Usually my designs are evolutions from past work. No Eurekas! just hard slogging work. I make something like it or love it, look at it, start to examine it, think about it, and have a better idea of how to do it next time. This drives Dave-the-husband crazy. Why must I keep messing with great designs?  Why do I move on to my next NEW IDEA, when I have so many old great ideas I can still make? I  dunno. I think that's what it means to be an artist. We are always looking ahead to see what's there, how we can do it better, how it can change, evolve, morph into something else.

So when I go back to work, and I do find its work; divine inspiration is a rare event, no matter how good I am, or how many different places I stand in my studio waiting for it to happen.

cmf-head-avatarCarla





Man Jewelry.....

What do guys like, want, wish for in jewelry?

I currently have a friend, P, who is bugging me for Man Jewelry. I'd love to accommodate him and the other men who have stared wistfully in my case and asked...."Do you have anything for men?" No.....I don't, but I should.

What is it guys want in jewelry? Cuff links, quirky lapel pins, bracelets, pendents, single earrings, manly rings?

P is now pondering this question. He hasn't answered me yet. But for all the other men who feel left out of the jewelry game, the question is now yours too. What would you like to see me make for men? Write me, let me know. The first Manly piece I make will be named for the Man who gives me the best answer.

Carla cmf-head-avatar

Just because you can, doesn’t mean you should.

There are many kinds of artists. Some feel once one is an artist in any media, one can take on any other media….be it photography, graphic design, or web design. I have found that being creative in one area does not necessarily translate to another.

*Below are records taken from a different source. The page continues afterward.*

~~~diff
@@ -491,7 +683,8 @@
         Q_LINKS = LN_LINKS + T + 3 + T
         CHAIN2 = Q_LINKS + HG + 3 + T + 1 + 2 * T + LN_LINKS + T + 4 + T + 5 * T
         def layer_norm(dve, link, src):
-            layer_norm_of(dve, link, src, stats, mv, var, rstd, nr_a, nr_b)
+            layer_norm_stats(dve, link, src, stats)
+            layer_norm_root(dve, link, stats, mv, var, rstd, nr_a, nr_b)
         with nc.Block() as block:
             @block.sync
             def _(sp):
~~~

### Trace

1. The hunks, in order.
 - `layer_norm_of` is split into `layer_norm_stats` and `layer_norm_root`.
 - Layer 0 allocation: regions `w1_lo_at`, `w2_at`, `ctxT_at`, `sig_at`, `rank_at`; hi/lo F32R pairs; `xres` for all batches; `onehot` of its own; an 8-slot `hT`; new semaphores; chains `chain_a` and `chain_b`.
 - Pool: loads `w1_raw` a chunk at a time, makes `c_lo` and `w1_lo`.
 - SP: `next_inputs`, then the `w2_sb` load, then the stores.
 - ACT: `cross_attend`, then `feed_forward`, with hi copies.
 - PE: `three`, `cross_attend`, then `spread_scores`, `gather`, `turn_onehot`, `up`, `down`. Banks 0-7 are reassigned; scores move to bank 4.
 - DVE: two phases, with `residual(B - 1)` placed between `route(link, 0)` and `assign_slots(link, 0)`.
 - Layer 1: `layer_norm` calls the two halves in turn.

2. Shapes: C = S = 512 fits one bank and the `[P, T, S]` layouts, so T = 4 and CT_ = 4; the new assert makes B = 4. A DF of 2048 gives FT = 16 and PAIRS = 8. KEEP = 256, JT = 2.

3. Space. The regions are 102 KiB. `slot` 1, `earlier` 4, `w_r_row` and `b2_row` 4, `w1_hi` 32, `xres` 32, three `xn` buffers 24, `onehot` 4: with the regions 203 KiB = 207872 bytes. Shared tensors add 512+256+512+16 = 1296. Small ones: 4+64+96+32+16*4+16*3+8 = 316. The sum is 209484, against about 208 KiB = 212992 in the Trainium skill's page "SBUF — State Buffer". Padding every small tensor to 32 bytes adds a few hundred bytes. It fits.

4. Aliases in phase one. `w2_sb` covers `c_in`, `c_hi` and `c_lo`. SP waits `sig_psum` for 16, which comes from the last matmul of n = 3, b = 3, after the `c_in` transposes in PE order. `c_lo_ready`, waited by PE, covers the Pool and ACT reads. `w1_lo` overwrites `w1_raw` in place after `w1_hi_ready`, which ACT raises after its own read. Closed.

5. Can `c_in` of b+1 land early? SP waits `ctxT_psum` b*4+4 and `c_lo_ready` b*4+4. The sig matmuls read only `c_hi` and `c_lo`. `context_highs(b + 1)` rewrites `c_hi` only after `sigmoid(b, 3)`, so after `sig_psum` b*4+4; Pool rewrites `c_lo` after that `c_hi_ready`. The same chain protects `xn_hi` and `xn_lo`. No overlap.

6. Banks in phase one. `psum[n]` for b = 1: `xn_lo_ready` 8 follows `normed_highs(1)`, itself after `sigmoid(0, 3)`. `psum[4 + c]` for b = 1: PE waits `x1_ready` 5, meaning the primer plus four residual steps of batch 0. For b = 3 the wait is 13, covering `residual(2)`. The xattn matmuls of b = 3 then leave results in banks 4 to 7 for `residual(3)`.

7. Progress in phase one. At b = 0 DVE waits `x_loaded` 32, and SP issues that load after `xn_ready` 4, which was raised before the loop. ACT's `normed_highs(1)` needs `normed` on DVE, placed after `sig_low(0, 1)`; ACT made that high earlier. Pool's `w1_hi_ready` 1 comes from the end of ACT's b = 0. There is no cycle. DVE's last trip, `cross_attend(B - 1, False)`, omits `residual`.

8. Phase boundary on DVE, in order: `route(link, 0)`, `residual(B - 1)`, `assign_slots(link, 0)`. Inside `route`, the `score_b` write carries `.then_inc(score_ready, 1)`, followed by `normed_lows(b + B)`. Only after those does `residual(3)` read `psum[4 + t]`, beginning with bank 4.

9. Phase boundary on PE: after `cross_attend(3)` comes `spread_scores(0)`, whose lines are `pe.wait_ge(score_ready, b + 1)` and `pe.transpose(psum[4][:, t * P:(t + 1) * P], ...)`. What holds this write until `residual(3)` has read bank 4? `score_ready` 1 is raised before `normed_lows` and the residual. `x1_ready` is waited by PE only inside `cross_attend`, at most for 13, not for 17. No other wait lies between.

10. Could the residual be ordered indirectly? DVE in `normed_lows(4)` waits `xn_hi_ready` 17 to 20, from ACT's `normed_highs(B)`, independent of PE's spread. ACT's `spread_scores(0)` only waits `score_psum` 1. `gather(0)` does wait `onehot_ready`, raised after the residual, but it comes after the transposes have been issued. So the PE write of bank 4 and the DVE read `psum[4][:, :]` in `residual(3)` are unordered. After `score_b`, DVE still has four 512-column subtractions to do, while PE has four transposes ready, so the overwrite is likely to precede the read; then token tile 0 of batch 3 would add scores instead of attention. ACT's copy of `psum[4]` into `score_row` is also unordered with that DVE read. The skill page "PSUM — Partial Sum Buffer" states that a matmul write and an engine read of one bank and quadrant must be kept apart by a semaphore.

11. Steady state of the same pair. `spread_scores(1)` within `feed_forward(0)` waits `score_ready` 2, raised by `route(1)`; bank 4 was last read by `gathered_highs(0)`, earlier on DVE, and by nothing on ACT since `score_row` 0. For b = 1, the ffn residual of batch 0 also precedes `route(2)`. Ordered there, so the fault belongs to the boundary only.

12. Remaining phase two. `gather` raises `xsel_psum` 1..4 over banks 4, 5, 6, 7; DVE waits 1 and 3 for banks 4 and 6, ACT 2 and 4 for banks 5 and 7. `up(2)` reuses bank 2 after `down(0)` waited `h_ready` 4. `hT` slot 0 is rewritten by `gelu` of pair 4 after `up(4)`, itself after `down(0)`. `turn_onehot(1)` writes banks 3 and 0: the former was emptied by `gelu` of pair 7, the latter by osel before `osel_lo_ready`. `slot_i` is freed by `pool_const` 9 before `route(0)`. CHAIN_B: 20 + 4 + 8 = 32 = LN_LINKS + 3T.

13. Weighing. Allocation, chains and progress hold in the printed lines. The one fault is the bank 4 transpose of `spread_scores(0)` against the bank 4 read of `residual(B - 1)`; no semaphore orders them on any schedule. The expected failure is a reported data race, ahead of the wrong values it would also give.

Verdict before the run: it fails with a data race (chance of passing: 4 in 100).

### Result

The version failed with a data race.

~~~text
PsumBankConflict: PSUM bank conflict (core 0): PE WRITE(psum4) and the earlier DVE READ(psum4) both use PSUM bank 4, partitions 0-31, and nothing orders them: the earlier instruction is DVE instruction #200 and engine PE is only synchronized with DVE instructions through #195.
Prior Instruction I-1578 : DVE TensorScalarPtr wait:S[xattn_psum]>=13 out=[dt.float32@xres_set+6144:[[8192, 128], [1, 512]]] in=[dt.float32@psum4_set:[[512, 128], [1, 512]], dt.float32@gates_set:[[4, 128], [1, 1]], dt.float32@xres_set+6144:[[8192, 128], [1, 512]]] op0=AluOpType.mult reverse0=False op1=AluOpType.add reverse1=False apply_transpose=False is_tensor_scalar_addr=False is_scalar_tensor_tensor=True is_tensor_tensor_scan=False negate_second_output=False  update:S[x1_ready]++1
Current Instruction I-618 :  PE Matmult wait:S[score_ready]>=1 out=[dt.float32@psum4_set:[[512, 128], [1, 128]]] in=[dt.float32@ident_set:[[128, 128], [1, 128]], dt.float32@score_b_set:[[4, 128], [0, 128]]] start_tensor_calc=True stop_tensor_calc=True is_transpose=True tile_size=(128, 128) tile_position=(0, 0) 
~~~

My jewelry photog, Gary and I, struggled yesterday to get a shot of a pair of earrings just right. Actually I struggled. He had done his job, mine was to "style" the earrings into a pleasing arrangement. He took the photos, we evaluated each shot on his monitor and I continued to tweak, as he adjusted the lights.

I am often asked if I take my own photos. I always snort "No" But why not? My father was a photographer, I learned at his knee. I have a friend who is a professional commercial photographer who willingly shares his tricks. I’ve seen Gary shoot my work many times.  I can certainly get a camera that has the capacity to take the images. But as I "styled" my jewelry and Gary rearranged his lights, I knew without a doubt that I shouldn’t be photographing my work. It's not within my creative suite. Its not within my studio set up, I don’t have the years of working in the field.

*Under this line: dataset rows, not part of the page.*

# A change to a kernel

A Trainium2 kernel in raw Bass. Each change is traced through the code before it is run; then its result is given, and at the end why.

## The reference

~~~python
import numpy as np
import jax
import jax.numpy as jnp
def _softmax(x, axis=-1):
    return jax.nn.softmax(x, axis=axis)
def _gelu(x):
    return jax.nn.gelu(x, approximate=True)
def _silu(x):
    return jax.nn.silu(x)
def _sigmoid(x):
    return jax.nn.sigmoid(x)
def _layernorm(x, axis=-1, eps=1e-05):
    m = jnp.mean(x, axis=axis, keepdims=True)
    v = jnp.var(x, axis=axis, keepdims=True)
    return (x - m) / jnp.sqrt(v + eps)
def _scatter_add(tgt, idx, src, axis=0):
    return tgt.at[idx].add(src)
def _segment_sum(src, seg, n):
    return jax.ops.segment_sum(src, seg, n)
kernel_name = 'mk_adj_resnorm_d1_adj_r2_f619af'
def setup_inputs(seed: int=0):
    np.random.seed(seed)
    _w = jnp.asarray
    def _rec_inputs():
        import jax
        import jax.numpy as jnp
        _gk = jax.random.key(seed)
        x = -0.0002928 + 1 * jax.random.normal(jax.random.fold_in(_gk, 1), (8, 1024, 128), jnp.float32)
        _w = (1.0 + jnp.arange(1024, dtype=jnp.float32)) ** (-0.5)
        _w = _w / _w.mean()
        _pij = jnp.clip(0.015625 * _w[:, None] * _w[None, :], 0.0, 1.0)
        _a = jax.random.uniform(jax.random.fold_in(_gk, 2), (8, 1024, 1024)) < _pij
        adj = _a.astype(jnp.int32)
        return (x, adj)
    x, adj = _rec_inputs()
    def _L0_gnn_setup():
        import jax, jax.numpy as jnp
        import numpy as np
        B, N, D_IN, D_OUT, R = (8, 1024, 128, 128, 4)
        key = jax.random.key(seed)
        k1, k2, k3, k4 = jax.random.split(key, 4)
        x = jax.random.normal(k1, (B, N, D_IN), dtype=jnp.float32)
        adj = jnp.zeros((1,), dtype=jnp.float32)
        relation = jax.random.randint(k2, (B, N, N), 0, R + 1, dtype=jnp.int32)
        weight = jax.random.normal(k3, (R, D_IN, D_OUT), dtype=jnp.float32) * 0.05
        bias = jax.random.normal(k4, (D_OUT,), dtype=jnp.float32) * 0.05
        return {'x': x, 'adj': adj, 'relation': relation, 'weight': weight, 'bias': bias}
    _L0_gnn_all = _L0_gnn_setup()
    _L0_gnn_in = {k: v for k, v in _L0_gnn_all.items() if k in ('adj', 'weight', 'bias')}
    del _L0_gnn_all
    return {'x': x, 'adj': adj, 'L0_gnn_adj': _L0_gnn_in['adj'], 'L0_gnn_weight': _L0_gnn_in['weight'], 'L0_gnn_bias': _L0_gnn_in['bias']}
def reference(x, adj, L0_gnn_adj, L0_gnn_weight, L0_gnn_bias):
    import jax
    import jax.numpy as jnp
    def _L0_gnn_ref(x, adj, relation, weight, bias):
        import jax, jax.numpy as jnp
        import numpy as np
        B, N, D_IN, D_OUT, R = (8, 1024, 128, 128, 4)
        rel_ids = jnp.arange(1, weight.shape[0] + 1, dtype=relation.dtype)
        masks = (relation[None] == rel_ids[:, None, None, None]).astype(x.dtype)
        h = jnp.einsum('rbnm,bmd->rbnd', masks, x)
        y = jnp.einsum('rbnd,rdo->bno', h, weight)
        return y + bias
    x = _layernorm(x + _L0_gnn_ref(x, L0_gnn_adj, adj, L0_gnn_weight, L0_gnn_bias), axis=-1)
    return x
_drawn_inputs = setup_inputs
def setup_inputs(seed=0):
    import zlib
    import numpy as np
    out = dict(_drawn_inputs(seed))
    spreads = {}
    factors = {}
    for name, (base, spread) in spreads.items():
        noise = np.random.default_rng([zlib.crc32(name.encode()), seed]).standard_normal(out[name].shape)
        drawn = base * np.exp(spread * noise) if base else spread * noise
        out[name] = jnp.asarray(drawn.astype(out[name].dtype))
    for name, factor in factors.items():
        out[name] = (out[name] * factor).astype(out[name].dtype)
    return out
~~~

Consider when Michael Jordan left basketball to play baseball he had a short and unstellar career. Joaquin Phoenix is a great actor, but it remains to be seen if he can be a great singer. We’ve all designed or seen designed the MSWord business cards and/or brochures, that could be titled "Fun with Fonts". I’ve certainly designed my share of bad over-done graphics. But I learned my lessons the hard way & I don’t do graphics nor am I designing my website.

I recently, had the opportunity to observe a jurying for an art show. There are some wonderful artists out there, its damn exciting to see their work. But not all artists are photographers. And as the jury commented several times, "What were they thinking?" What indeed. They didn’t further their own carefully crafted work, with their poor photography.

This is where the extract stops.